*** Extracted records ***

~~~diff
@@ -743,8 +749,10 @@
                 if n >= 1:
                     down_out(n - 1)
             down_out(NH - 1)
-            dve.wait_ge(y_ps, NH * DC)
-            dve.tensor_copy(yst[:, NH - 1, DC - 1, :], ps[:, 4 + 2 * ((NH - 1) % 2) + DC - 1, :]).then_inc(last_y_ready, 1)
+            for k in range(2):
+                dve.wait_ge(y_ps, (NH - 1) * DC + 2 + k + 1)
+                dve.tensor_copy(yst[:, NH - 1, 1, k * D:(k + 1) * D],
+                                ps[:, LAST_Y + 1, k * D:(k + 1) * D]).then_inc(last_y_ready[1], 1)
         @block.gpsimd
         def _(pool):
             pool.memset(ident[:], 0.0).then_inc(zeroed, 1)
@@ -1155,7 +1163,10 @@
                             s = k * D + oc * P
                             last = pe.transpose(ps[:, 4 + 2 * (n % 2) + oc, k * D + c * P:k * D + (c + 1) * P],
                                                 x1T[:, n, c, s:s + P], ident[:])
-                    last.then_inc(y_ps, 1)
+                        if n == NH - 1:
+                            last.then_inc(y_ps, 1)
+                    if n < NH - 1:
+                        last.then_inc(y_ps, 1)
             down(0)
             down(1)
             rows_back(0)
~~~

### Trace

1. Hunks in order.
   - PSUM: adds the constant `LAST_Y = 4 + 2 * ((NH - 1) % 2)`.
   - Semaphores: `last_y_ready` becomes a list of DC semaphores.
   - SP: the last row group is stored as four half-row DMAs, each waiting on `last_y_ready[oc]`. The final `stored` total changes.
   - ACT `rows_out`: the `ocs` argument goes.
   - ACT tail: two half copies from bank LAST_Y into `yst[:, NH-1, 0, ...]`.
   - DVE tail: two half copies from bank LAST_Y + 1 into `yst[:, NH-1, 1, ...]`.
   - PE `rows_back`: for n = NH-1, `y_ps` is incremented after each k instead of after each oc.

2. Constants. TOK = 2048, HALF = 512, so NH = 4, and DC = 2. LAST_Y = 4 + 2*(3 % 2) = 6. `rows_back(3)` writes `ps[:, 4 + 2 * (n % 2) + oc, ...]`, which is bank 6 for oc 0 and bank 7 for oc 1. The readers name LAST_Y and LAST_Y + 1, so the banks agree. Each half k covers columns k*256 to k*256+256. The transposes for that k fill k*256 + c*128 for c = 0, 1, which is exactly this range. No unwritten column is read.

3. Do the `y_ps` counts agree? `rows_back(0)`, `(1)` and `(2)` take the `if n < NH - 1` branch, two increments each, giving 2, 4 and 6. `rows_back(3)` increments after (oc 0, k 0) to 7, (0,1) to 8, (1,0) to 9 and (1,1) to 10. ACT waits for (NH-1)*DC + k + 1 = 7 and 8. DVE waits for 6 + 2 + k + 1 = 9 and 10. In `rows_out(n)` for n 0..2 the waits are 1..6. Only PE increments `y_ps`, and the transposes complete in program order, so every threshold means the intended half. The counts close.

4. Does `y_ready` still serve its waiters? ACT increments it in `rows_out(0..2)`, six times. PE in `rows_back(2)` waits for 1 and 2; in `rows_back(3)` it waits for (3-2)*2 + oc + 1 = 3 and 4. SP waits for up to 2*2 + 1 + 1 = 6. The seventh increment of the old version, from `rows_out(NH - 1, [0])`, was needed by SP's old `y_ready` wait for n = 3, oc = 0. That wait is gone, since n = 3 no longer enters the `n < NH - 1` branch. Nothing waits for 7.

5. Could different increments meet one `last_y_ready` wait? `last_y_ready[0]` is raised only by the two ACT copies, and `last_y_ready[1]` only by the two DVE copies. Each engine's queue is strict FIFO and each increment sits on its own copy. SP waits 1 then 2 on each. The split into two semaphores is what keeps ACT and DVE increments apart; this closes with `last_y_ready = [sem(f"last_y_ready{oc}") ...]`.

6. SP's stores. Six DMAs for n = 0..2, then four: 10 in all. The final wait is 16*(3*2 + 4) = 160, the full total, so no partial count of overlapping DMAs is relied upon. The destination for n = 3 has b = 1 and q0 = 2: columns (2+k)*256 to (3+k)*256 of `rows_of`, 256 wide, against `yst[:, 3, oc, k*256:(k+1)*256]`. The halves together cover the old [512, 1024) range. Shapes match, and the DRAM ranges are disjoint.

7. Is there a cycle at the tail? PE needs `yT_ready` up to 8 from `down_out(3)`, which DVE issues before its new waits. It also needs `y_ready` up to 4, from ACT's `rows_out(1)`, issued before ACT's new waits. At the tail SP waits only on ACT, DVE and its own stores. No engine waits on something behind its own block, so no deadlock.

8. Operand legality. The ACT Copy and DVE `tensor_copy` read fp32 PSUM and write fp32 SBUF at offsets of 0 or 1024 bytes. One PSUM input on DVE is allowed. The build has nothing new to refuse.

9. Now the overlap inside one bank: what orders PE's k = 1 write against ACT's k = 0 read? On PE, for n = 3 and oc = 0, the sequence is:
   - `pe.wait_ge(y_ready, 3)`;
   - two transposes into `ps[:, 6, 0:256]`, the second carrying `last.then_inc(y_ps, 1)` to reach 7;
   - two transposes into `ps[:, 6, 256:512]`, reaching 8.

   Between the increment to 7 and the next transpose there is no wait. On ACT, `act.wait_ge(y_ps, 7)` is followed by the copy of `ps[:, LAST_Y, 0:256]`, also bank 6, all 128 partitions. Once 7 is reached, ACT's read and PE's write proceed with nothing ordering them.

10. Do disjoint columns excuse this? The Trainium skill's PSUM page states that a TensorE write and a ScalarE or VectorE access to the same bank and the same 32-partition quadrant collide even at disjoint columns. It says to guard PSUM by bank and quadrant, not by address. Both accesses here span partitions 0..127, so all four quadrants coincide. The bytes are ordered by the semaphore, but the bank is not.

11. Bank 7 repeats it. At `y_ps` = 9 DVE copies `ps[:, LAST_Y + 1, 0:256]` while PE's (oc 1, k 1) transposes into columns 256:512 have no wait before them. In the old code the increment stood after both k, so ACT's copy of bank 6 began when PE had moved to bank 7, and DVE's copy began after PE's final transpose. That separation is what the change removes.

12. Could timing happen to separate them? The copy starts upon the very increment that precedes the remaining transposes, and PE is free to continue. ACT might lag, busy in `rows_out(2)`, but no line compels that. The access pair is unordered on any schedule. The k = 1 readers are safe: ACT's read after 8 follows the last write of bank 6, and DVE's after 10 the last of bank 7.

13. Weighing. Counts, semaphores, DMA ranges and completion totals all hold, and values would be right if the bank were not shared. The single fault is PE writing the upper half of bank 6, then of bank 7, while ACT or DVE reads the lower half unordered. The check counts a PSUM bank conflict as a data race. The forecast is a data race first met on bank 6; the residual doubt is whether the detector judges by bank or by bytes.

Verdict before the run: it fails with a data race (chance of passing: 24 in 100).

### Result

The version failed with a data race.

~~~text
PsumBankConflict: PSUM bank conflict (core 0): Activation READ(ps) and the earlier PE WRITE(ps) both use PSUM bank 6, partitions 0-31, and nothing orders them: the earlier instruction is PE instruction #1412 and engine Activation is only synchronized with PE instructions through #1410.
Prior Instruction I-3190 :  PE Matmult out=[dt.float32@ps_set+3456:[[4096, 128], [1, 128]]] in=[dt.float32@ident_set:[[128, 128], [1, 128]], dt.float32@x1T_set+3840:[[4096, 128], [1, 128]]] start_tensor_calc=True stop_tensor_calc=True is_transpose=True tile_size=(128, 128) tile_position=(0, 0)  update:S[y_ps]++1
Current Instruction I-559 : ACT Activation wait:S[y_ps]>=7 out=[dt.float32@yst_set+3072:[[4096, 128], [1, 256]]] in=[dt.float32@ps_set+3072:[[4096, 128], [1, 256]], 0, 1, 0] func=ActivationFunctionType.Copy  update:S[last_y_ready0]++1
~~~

*** End of Extracted records ***
*** Extracted records ***

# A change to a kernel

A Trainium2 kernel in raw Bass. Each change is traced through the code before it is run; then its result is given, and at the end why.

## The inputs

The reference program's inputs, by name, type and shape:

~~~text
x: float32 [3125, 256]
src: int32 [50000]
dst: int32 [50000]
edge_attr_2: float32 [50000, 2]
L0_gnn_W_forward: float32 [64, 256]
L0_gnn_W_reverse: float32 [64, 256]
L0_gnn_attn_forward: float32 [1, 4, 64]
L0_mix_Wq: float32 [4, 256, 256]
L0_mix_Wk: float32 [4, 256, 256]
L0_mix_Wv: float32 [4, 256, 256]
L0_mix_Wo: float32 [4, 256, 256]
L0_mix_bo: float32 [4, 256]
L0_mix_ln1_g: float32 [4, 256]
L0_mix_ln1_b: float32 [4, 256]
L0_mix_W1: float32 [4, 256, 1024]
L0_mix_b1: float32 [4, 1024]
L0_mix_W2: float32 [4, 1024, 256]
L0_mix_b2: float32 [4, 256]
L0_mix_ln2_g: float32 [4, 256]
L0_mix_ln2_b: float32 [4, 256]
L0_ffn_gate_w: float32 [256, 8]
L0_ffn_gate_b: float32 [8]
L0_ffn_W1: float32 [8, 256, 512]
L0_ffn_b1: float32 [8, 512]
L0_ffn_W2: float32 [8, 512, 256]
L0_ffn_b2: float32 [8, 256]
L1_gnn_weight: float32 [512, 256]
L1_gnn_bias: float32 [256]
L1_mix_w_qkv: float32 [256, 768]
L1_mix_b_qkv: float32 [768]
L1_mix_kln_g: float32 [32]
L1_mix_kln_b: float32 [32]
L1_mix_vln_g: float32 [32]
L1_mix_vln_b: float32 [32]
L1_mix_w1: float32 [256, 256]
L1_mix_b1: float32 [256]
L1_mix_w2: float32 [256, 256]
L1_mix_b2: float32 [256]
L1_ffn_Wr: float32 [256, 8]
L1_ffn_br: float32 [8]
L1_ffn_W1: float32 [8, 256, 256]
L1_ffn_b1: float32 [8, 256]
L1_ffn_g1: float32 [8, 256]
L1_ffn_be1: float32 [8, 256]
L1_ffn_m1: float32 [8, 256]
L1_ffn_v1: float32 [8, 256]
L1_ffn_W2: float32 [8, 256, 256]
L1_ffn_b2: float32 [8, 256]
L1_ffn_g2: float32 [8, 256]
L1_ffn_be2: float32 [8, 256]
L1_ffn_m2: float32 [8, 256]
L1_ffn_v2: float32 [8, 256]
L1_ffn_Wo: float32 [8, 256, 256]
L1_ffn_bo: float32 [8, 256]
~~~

*** End of Extracted records ***

Set down, exactly as they appear above, all lines from the one that has "7. Is there" down to the one that has "Between the increment", including those two and no others.

7. Is there a cycle at the tail? PE needs `yT_ready` up to 8 from `down_out(3)`, which DVE issues before its new waits. It also needs `y_ready` up to 4, from ACT's `rows_out(1)`, issued before ACT's new waits. At the tail SP waits only on ACT, DVE and its own stores. No engine waits on something behind its own block, so no deadlock.

8. Operand legality. The ACT Copy and DVE `tensor_copy` read fp32 PSUM and write fp32 SBUF at offsets of 0 or 1024 bytes. One PSUM input on DVE is allowed. The build has nothing new to refuse.

9. Now the overlap inside one bank: what orders PE's k = 1 write against ACT's k = 0 read? On PE, for n = 3 and oc = 0, the sequence is:
   - `pe.wait_ge(y_ready, 3)`;
   - two transposes into `ps[:, 6, 0:256]`, the second carrying `last.then_inc(y_ps, 1)` to reach 7;
   - two transposes into `ps[:, 6, 256:512]`, reaching 8.

   Between the increment to 7 and the next transpose there is no wait. On ACT, `act.wait_ge(y_ps, 7)` is followed by the copy of `ps[:, LAST_Y, 0:256]`, also bank 6, all 128 partitions. Once 7 is reached, ACT's read and PE's write proceed with nothing ordering them.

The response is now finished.